• [Given data]:

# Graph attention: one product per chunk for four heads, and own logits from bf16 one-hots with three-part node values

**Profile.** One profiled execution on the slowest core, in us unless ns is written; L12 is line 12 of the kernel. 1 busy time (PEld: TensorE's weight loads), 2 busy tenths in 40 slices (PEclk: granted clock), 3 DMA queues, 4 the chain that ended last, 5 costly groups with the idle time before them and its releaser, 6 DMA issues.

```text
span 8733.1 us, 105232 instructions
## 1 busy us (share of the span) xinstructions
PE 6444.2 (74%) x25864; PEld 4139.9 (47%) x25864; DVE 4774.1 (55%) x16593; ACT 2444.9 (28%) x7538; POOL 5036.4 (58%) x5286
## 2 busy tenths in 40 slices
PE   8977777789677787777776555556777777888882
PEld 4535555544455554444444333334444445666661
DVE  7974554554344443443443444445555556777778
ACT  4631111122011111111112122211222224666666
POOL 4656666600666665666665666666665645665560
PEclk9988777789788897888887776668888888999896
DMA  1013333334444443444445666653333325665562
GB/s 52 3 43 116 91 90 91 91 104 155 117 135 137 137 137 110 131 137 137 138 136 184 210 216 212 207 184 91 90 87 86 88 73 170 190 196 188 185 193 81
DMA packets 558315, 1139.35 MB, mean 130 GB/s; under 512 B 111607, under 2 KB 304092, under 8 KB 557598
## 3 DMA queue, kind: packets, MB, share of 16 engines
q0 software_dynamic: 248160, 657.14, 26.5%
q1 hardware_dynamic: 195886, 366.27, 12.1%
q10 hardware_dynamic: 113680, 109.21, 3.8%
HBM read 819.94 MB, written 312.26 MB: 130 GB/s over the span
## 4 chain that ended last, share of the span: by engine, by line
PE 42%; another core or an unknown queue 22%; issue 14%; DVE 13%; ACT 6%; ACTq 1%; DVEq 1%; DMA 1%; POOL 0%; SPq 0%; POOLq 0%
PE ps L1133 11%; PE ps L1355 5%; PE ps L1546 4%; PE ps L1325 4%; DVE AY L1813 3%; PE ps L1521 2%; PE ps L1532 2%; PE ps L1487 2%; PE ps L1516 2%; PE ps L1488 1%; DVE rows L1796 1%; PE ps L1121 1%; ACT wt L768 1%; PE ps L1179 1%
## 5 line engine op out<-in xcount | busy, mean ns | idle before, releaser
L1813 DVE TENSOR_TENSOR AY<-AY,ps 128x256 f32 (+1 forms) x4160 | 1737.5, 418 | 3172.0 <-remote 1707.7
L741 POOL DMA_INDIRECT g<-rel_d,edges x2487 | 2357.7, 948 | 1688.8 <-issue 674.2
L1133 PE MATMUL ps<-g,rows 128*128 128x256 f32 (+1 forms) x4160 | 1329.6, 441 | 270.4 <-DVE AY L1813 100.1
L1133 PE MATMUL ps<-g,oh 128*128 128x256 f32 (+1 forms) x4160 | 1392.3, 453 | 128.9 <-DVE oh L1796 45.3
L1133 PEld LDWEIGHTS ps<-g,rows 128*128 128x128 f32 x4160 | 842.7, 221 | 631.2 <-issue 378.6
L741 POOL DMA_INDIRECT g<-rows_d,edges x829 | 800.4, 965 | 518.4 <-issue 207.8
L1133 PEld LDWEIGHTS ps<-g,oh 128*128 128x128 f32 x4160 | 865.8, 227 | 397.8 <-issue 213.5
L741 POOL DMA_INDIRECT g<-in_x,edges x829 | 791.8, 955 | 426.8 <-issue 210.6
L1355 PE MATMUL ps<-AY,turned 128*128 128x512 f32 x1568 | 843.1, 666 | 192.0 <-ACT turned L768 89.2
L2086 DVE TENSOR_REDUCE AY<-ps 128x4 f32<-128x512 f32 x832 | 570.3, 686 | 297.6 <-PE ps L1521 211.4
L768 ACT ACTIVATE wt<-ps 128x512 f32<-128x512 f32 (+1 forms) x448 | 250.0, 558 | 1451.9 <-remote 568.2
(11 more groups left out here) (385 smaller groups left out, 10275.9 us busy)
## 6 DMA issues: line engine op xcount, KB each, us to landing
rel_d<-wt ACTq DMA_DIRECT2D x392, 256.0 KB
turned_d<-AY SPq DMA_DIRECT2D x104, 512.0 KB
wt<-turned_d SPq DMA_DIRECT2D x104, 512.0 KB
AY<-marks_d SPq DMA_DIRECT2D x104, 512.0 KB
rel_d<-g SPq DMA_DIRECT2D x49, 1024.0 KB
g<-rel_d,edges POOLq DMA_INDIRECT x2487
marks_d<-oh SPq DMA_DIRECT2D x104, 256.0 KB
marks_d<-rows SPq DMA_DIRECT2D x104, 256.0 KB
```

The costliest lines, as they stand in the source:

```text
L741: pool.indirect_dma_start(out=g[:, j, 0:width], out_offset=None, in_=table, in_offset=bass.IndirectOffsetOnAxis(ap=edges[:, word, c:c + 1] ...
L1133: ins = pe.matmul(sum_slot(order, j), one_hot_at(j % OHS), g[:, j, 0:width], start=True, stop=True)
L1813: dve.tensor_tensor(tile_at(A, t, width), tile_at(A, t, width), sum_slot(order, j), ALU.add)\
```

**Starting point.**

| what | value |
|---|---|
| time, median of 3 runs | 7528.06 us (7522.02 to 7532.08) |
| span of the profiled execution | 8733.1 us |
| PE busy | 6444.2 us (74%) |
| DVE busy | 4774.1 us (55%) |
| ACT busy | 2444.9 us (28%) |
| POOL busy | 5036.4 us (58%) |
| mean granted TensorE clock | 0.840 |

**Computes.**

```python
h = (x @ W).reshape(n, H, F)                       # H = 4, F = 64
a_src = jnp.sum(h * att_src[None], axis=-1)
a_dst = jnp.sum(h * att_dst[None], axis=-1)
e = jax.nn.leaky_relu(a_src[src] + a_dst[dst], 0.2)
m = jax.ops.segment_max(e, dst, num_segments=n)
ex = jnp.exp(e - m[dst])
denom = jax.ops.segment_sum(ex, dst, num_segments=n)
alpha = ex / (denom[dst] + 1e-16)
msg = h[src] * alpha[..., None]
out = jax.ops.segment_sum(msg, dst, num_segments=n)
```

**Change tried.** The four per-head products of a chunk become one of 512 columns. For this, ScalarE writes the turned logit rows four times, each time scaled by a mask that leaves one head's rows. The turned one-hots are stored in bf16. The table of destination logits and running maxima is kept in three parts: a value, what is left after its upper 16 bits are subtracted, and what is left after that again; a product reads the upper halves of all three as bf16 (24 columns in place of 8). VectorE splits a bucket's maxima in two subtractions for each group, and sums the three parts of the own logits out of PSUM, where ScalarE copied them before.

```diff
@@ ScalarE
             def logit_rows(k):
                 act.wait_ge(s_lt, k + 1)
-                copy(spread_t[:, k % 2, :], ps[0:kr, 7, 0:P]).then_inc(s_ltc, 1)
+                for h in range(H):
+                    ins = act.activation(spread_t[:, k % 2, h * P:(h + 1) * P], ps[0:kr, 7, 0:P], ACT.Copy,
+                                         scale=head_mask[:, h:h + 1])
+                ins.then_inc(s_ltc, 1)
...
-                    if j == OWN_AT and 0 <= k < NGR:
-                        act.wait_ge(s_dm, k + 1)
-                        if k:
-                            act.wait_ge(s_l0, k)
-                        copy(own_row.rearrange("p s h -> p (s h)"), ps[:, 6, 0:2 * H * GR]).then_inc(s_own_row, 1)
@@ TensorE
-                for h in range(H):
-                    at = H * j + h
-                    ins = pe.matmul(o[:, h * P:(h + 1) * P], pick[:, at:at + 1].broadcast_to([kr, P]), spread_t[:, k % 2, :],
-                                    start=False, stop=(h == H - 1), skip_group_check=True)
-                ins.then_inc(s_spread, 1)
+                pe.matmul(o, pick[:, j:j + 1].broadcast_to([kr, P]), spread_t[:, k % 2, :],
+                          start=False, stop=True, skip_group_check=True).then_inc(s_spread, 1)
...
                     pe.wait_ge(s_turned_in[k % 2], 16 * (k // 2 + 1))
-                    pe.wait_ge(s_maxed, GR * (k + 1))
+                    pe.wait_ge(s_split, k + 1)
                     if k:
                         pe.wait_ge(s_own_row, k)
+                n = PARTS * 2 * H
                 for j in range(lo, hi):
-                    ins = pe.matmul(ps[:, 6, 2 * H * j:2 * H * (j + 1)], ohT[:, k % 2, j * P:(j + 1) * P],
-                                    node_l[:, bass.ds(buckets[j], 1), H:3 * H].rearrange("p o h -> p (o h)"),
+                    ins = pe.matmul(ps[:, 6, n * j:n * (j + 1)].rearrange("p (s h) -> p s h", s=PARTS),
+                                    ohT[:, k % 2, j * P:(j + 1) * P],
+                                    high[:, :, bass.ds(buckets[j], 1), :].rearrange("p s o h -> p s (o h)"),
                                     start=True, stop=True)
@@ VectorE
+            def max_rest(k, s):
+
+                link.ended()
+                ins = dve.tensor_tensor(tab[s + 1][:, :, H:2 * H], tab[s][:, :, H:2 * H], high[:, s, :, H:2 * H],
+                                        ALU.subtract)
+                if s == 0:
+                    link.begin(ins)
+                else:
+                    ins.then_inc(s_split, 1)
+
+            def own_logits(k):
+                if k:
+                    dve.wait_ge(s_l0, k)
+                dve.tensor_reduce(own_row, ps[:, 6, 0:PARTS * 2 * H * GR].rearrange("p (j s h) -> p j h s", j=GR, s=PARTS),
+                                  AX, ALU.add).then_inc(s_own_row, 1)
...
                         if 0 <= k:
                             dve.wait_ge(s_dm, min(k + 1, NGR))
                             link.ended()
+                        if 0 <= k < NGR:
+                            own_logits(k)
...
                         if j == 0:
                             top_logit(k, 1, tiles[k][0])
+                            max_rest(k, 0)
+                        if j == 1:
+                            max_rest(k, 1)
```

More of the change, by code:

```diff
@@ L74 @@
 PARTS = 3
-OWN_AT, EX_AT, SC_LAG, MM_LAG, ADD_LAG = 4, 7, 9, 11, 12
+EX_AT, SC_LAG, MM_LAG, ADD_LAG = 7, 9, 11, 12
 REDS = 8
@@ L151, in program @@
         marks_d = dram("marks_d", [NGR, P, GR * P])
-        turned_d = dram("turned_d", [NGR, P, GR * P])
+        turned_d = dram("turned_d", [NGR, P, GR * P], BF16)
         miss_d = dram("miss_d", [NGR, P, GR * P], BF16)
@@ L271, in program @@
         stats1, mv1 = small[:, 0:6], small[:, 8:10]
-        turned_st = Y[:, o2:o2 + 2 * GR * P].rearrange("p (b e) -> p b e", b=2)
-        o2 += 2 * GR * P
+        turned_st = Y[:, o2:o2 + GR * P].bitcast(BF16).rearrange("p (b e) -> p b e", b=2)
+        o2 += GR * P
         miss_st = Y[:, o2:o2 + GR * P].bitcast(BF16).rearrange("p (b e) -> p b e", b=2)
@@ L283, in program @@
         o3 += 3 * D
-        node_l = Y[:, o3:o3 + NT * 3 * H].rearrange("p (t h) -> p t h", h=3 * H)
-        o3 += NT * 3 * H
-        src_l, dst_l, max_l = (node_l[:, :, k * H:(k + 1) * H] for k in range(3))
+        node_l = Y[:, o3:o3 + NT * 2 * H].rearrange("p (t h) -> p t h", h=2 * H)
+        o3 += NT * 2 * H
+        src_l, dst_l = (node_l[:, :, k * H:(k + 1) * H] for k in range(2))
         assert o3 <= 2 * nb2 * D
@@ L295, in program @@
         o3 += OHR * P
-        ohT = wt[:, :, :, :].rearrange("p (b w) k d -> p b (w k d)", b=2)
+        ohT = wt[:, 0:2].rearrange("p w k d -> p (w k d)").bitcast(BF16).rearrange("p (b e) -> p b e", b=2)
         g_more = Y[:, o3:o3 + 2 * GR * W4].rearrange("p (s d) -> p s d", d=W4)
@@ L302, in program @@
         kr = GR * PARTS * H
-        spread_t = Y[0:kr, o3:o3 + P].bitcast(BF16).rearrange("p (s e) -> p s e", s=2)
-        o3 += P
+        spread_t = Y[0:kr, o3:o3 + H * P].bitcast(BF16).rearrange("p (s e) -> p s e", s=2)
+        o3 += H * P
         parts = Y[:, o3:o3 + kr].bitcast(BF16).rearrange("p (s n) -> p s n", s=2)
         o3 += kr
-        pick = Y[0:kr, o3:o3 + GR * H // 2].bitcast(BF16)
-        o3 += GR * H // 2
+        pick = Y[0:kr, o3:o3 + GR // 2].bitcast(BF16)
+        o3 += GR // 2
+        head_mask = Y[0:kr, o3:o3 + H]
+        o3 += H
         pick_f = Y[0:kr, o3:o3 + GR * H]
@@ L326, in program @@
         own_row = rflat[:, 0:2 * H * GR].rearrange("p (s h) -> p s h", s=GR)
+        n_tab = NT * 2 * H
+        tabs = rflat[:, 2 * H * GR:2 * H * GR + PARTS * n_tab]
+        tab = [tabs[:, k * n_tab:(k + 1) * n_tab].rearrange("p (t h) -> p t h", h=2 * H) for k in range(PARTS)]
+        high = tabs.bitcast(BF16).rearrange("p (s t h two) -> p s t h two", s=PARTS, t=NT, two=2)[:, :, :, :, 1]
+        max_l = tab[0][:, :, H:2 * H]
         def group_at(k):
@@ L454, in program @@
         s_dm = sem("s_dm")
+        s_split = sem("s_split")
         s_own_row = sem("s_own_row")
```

• [Assigned task]:
Search the records for the string "high" and return every line in which it occurs.

• [Expected answer]:
+                                    high[:, :, bass.ds(buckets[j], 1), :].rearrange("p s o h -> p s (o h)"),
+                ins = dve.tensor_tensor(tab[s + 1][:, :, H:2 * H], tab[s][:, :, H:2 * H], high[:, s, :, H:2 * H],
+        high = tabs.bitcast(BF16).rearrange("p (s t h two) -> p s t h two", s=PARTS, t=NT, two=2)[:, :, :, :, 1]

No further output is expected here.